Yaroslav Sidorov says that he and other inmates of the Kherson detention centre were watching TV when they heard machine gun shots.
“Explosions, shots, we climbed out the window, and they (Russians – ed.) were chasing people there… One guy was shot. He came to the window in his cell and was shot immediately. They threw a grenade into another guy’s cell, and it was good that he was alone and managed to go to the toilet,” says Yaroslav.
According to the prisoners, there were about 600 Ukrainians in the detention centre at the time.
“TWICE A DAY – A “PREVENTIVE CONVERSATION”

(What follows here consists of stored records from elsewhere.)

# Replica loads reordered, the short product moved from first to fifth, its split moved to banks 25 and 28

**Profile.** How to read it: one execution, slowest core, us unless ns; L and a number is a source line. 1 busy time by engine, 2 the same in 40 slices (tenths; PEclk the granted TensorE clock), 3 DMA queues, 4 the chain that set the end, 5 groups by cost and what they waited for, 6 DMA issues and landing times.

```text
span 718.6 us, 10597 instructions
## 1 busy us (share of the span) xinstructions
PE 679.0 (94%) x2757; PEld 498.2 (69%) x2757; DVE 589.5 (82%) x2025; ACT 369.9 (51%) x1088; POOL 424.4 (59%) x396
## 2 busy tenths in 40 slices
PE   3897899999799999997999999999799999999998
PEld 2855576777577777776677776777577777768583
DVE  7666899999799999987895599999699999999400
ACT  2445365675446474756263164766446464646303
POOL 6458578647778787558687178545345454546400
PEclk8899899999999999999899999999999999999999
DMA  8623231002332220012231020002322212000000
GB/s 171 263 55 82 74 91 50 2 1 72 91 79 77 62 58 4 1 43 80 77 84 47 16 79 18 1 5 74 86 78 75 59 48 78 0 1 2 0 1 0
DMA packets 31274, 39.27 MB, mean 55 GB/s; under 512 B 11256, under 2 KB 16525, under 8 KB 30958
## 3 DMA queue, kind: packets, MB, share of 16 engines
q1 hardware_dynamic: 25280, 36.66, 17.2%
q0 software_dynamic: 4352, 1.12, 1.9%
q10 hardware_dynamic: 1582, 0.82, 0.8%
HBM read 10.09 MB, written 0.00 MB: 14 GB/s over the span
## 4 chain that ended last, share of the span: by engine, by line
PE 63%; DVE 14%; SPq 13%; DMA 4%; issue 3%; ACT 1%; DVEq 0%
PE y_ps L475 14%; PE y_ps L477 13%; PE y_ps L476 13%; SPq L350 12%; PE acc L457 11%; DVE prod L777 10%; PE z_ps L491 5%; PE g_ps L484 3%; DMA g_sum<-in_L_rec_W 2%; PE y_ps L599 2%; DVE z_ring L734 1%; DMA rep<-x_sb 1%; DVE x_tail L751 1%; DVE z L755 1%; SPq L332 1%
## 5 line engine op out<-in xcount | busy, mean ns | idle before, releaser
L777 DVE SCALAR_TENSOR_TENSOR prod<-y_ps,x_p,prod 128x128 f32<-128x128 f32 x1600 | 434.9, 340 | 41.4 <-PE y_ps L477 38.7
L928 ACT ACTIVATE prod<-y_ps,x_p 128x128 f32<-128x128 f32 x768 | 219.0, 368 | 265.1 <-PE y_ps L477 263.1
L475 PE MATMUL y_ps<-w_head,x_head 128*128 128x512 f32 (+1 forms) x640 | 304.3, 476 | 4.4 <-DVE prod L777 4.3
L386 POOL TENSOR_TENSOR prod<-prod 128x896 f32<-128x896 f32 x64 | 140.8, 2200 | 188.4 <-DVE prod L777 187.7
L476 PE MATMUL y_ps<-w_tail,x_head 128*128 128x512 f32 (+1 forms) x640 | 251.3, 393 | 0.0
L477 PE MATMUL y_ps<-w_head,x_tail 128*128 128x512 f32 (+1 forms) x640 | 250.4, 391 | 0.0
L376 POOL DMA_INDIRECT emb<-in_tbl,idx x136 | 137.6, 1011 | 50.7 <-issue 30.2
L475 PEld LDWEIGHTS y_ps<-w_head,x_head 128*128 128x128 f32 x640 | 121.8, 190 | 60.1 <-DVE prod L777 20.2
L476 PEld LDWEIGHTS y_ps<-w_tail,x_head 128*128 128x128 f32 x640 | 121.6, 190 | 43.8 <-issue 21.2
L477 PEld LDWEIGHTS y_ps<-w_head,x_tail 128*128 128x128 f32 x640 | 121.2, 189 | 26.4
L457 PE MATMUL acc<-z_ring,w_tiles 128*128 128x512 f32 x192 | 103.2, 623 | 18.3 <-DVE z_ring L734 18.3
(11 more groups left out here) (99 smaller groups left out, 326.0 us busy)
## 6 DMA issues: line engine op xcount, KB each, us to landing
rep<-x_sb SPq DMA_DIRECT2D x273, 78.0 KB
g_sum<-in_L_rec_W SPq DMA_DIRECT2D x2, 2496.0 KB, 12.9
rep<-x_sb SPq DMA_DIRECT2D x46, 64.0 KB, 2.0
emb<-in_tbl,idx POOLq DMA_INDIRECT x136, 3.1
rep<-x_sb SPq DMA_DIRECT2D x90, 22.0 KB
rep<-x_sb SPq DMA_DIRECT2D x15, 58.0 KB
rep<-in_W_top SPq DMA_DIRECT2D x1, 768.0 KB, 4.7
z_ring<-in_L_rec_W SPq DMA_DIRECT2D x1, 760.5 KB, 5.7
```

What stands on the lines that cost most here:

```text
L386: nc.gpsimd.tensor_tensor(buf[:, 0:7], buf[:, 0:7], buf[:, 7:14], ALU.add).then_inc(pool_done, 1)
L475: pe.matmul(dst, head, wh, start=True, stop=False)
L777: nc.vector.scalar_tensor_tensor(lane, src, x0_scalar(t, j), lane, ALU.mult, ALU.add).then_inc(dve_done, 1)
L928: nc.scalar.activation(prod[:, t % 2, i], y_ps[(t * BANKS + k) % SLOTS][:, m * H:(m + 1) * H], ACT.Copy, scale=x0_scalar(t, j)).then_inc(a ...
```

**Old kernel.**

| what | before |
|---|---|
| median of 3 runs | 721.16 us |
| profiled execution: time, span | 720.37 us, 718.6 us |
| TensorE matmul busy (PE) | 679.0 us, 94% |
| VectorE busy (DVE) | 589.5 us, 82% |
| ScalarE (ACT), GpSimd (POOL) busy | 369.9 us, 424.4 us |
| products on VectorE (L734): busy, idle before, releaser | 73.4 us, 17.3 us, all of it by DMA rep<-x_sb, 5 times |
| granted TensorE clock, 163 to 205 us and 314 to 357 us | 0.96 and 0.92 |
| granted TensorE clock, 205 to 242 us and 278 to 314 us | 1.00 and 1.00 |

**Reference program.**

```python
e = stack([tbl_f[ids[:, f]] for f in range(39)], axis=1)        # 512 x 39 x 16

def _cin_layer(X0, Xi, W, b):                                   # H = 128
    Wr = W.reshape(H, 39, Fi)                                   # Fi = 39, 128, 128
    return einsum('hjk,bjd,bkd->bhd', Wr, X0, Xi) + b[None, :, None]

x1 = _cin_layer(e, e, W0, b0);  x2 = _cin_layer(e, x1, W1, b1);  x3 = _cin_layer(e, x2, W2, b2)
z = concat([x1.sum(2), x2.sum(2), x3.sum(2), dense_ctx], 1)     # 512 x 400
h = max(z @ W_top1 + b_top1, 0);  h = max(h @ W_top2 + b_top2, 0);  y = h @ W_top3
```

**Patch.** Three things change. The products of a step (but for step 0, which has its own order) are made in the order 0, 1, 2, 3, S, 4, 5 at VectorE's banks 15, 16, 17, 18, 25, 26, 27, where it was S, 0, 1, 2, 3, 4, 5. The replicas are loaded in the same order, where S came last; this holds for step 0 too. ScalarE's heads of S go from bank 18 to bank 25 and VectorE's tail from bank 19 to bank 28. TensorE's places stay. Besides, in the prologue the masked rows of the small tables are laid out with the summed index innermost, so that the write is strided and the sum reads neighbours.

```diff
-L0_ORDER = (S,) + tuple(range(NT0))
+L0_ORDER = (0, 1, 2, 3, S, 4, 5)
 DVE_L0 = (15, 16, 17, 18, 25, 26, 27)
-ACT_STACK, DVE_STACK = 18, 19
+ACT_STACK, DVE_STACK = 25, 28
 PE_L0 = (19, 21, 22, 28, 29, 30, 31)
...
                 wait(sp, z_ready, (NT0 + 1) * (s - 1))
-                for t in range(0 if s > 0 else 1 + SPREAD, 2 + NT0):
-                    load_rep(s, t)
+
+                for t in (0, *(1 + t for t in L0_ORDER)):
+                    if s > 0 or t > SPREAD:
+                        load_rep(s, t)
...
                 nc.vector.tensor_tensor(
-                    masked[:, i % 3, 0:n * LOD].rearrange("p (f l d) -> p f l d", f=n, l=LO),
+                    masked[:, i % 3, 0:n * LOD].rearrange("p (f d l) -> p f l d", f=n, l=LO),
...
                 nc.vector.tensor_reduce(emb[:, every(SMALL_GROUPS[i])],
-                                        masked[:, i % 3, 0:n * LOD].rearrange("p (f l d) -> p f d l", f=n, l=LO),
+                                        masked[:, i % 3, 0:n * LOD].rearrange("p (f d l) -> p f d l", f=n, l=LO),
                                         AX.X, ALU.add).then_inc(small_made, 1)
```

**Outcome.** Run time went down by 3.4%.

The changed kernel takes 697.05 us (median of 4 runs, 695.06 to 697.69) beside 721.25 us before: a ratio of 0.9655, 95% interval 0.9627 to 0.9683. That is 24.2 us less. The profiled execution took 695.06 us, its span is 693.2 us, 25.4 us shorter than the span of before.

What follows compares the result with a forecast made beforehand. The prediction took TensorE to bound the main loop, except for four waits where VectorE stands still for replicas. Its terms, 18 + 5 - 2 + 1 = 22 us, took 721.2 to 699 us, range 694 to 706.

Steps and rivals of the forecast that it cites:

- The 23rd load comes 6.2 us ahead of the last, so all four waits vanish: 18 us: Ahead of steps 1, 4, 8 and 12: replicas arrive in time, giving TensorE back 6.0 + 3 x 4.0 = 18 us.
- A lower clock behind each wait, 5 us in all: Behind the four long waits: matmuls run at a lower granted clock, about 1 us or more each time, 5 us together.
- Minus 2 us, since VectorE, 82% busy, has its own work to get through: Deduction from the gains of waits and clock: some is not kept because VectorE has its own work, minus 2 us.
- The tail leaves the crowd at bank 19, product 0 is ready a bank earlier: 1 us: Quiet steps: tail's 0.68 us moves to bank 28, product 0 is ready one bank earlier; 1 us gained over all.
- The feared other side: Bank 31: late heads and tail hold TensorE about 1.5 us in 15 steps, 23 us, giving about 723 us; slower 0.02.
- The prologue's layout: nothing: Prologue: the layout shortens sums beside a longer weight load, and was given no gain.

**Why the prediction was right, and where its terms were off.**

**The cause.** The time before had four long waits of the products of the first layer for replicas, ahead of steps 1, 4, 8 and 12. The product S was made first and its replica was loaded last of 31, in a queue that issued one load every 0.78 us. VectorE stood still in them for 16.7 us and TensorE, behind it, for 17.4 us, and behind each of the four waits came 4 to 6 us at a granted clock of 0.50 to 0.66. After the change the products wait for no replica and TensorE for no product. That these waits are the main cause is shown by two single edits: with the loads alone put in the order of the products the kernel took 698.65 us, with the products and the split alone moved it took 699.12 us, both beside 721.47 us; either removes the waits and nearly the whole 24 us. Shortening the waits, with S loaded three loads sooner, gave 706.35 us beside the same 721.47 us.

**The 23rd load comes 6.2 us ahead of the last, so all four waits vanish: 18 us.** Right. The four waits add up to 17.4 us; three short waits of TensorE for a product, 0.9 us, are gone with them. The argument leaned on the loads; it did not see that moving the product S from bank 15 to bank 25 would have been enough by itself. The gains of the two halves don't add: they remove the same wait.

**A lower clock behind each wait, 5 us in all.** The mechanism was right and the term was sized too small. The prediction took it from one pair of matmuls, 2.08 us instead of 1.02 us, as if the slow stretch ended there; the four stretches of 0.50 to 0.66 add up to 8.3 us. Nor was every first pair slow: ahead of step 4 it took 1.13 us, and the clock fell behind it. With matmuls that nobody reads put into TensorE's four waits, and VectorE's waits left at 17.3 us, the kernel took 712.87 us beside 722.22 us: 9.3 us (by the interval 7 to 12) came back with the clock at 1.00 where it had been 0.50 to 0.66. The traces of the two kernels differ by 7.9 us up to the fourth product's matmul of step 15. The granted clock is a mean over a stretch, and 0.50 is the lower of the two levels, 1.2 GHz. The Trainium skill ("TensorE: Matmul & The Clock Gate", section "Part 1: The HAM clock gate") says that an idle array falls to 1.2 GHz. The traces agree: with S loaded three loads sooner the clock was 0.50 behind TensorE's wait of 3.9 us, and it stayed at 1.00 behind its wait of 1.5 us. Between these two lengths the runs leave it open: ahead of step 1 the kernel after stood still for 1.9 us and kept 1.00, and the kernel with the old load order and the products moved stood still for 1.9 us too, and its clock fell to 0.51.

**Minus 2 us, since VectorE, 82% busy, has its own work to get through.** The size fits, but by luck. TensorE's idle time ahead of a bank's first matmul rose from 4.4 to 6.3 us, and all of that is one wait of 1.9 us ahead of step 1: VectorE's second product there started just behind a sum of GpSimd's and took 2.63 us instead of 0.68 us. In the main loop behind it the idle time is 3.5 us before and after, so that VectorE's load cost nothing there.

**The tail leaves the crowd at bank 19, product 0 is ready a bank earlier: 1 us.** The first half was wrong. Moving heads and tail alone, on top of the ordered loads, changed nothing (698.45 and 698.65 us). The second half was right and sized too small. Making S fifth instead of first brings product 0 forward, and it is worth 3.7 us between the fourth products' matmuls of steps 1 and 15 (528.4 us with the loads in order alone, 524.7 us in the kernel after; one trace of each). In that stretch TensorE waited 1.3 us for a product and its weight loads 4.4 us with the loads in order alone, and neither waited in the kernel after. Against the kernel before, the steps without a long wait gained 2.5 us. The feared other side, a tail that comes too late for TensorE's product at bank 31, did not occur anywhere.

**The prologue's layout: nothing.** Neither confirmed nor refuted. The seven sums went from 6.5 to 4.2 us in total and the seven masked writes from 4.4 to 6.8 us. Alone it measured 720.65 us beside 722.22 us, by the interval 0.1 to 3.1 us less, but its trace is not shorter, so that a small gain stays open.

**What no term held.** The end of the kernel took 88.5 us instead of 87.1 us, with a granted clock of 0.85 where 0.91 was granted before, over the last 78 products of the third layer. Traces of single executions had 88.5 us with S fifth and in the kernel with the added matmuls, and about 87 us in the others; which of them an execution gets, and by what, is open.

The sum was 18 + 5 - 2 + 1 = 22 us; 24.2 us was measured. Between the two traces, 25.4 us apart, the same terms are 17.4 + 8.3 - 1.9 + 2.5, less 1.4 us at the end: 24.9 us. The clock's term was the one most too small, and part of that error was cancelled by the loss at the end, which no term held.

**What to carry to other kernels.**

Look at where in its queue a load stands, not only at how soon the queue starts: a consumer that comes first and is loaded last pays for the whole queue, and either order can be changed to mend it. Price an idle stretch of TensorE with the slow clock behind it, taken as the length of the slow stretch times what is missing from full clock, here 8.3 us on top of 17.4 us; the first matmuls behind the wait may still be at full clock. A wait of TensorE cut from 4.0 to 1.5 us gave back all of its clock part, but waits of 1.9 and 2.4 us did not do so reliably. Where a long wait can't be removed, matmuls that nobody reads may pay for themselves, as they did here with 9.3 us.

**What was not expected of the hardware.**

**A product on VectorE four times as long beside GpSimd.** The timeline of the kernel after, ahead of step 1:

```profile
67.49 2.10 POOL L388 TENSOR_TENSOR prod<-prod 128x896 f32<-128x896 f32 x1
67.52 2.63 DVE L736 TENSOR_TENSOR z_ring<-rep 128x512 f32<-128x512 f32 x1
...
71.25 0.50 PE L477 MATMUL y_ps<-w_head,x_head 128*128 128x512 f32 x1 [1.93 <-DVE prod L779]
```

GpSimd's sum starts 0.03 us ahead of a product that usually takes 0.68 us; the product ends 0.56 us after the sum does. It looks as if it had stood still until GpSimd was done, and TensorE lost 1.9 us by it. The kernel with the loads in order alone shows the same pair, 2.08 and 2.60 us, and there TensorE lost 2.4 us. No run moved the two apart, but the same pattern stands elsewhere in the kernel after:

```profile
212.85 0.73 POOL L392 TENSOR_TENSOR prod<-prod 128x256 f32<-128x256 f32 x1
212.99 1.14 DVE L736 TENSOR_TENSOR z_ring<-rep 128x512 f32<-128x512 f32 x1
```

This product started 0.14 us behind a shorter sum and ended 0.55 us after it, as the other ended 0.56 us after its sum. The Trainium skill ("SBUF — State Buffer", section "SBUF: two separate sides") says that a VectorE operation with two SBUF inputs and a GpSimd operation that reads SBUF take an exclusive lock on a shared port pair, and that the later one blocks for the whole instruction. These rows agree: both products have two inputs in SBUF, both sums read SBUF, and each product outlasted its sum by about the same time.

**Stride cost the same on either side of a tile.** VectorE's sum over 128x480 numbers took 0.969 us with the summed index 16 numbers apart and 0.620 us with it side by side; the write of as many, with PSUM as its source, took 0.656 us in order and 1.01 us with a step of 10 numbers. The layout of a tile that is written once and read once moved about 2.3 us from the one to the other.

Prisoners of the Kherson detention centre say that the occupiers beat them, mocked them and threatened to kill them. Those men who spoke Ukrainian were treated with particular cruelty.
“A preventive conversation, as they explained it. If they heard the Ukrainian language, it was something… they had printouts of Stepan Bandera’s portrait and told me that this is Hitler,” says Serhii Holovko.
The man says that the Russian military threw patriotic people into a punishment cell: “They got 15 days in the punishment cell. Some got a month. Every day, in the morning and evening, there was an ‘educational conversation’ with bodily harm.”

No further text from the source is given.